◆ **Task to carry out**
Below this line is a set of entries; quote exactly the lines from the line that contains "with a dispatcher;" to the line that contains "4. Bank release.", both lines included.
*** Stored data ***
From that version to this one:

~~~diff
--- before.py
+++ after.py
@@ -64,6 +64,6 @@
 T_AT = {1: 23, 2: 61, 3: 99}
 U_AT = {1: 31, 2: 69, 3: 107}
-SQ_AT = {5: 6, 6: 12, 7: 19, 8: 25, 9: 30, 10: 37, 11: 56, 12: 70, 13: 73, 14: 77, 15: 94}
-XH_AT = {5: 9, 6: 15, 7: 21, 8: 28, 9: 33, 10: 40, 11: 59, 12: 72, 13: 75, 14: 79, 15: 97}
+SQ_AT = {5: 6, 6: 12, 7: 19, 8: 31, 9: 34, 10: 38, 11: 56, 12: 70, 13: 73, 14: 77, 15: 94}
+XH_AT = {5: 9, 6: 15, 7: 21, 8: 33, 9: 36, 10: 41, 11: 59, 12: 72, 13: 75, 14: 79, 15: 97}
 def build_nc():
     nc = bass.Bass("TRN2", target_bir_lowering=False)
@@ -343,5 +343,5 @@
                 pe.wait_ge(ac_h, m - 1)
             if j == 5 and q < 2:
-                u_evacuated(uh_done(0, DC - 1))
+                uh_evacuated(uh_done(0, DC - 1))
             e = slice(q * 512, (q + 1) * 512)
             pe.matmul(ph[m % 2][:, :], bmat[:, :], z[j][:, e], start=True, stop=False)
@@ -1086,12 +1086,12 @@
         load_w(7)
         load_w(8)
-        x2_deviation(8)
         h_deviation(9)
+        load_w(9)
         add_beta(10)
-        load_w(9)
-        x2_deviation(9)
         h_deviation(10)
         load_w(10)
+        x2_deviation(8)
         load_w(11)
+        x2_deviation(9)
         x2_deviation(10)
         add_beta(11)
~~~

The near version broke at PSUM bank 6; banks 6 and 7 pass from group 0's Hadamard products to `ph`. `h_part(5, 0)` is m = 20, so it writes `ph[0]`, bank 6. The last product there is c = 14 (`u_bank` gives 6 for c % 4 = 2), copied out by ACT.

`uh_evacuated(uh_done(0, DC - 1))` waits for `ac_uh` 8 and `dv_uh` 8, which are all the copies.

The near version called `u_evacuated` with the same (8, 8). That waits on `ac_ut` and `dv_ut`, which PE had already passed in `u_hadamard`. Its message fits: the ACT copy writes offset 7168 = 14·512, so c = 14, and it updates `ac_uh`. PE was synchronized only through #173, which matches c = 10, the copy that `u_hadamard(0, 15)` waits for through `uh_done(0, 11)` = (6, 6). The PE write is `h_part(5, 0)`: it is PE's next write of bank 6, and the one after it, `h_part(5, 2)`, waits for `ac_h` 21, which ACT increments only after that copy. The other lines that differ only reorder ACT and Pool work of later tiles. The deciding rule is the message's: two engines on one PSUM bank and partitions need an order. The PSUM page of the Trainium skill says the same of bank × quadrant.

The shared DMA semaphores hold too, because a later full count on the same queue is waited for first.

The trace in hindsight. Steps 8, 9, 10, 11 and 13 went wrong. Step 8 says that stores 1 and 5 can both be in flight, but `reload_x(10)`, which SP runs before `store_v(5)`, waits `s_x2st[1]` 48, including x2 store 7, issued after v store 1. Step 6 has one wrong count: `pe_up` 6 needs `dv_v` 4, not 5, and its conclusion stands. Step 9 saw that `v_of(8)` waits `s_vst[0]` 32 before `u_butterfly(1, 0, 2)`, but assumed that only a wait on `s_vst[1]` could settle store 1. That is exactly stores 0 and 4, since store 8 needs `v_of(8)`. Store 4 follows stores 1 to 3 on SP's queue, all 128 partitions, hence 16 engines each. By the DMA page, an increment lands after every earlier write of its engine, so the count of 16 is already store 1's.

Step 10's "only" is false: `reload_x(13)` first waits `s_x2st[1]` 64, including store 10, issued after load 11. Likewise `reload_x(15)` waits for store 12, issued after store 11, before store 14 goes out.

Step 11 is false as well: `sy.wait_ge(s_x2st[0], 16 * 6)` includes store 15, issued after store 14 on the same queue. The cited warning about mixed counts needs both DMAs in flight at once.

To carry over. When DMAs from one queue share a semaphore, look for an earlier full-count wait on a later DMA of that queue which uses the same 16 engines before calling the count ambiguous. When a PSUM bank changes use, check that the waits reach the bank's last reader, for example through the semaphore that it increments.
*** End of Stored data ***
*** Stored data ***
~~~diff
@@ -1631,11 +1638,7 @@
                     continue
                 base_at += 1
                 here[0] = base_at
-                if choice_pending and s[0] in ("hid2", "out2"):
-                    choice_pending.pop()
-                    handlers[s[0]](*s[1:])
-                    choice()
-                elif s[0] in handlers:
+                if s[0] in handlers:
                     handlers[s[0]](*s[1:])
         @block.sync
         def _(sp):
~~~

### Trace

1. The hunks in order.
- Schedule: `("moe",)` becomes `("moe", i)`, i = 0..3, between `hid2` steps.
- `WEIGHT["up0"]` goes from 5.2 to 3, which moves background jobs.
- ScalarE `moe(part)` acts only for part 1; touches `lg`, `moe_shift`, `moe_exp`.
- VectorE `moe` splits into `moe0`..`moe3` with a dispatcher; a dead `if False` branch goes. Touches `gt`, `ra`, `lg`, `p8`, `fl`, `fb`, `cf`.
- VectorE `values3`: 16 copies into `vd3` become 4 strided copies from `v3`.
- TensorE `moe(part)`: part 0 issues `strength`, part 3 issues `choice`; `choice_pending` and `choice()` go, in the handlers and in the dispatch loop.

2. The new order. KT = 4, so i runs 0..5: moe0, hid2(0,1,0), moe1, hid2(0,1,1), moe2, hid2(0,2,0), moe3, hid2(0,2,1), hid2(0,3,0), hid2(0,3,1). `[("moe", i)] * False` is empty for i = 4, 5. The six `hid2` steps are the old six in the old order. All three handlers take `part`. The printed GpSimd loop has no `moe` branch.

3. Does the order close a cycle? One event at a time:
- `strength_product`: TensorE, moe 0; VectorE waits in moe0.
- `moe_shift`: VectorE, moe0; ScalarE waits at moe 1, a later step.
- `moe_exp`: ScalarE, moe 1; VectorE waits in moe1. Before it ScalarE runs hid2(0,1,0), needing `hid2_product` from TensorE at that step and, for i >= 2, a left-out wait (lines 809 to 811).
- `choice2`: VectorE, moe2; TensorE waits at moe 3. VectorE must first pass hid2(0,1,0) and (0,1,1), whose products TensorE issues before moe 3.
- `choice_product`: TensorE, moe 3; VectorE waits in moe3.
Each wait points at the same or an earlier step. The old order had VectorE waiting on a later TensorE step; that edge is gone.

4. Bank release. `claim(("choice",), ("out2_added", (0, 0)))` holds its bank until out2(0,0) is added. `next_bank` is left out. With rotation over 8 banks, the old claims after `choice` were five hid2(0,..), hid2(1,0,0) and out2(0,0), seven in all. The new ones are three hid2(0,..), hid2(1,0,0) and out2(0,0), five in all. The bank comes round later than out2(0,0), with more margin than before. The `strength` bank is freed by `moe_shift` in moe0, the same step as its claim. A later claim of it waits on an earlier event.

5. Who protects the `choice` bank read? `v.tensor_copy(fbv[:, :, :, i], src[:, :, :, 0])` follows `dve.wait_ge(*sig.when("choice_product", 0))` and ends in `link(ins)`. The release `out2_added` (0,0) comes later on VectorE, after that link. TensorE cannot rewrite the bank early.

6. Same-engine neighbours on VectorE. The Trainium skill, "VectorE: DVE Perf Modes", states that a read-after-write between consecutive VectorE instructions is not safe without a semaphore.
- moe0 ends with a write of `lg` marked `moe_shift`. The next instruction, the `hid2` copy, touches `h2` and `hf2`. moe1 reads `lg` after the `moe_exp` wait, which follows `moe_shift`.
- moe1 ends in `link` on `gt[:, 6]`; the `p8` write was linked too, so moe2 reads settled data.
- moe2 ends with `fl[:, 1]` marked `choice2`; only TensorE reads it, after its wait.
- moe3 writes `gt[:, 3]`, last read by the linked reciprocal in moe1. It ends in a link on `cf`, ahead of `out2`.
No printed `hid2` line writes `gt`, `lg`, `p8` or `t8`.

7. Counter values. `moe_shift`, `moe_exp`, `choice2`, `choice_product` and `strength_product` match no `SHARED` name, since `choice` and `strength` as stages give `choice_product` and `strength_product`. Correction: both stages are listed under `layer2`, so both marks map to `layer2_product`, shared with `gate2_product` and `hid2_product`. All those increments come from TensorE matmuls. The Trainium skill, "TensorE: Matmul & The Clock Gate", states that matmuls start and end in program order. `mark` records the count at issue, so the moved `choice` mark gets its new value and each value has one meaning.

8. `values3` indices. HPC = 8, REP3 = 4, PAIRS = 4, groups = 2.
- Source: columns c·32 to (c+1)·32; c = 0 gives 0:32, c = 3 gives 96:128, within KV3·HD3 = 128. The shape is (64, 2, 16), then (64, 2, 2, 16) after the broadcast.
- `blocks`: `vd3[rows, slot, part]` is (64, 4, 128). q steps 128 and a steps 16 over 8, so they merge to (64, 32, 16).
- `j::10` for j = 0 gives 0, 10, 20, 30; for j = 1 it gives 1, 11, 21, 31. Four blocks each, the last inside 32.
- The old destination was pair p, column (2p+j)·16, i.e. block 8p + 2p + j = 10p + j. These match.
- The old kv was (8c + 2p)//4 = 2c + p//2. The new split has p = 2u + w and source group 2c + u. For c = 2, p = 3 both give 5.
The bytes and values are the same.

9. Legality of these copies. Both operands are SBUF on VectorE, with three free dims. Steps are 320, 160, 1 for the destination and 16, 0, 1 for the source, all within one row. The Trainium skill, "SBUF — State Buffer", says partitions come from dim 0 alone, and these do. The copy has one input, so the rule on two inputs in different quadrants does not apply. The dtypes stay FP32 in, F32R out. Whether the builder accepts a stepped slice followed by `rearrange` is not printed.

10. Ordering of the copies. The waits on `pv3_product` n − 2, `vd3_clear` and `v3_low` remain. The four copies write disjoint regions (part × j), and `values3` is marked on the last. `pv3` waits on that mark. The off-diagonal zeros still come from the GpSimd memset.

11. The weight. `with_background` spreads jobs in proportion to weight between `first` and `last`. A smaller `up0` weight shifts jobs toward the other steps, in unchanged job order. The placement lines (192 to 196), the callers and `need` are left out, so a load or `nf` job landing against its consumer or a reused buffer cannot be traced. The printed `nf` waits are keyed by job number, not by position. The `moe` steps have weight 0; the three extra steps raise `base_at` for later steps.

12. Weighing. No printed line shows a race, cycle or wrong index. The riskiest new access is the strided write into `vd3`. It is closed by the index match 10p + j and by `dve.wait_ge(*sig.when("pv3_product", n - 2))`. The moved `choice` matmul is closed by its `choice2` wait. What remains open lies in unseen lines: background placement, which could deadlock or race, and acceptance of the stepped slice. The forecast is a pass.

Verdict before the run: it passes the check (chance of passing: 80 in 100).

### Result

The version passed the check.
*** End of Stored data ***
◆ **Answer box**
- VectorE `moe` splits into `moe0`..`moe3` with a dispatcher; a dead `if False` branch goes. Touches `gt`, `ra`, `lg`, `p8`, `fl`, `fb`, `cf`.
- VectorE `values3`: 16 copies into `vd3` become 4 strided copies from `v3`.
- TensorE `moe(part)`: part 0 issues `strength`, part 3 issues `choice`; `choice_pending` and `choice()` go, in the handlers and in the dispatch loop.

2. The new order. KT = 4, so i runs 0..5: moe0, hid2(0,1,0), moe1, hid2(0,1,1), moe2, hid2(0,2,0), moe3, hid2(0,2,1), hid2(0,3,0), hid2(0,3,1). `[("moe", i)] * False` is empty for i = 4, 5. The six `hid2` steps are the old six in the old order. All three handlers take `part`. The printed GpSimd loop has no `moe` branch.

3. Does the order close a cycle? One event at a time:
- `strength_product`: TensorE, moe 0; VectorE waits in moe0.
- `moe_shift`: VectorE, moe0; ScalarE waits at moe 1, a later step.
- `moe_exp`: ScalarE, moe 1; VectorE waits in moe1. Before it ScalarE runs hid2(0,1,0), needing `hid2_product` from TensorE at that step and, for i >= 2, a left-out wait (lines 809 to 811).
- `choice2`: VectorE, moe2; TensorE waits at moe 3. VectorE must first pass hid2(0,1,0) and (0,1,1), whose products TensorE issues before moe 3.
- `choice_product`: TensorE, moe 3; VectorE waits in moe3.
Each wait points at the same or an earlier step. The old order had VectorE waiting on a later TensorE step; that edge is gone.

4. Bank release. `claim(("choice",), ("out2_added", (0, 0)))` holds its bank until out2(0,0) is added. `next_bank` is left out. With rotation over 8 banks, the old claims after `choice` were five hid2(0,..), hid2(1,0,0) and out2(0,0), seven in all. The new ones are three hid2(0,..), hid2(1,0,0) and out2(0,0), five in all. The bank comes round later than out2(0,0), with more margin than before. The `strength` bank is freed by `moe_shift` in moe0, the same step as its claim. A later claim of it waits on an earlier event.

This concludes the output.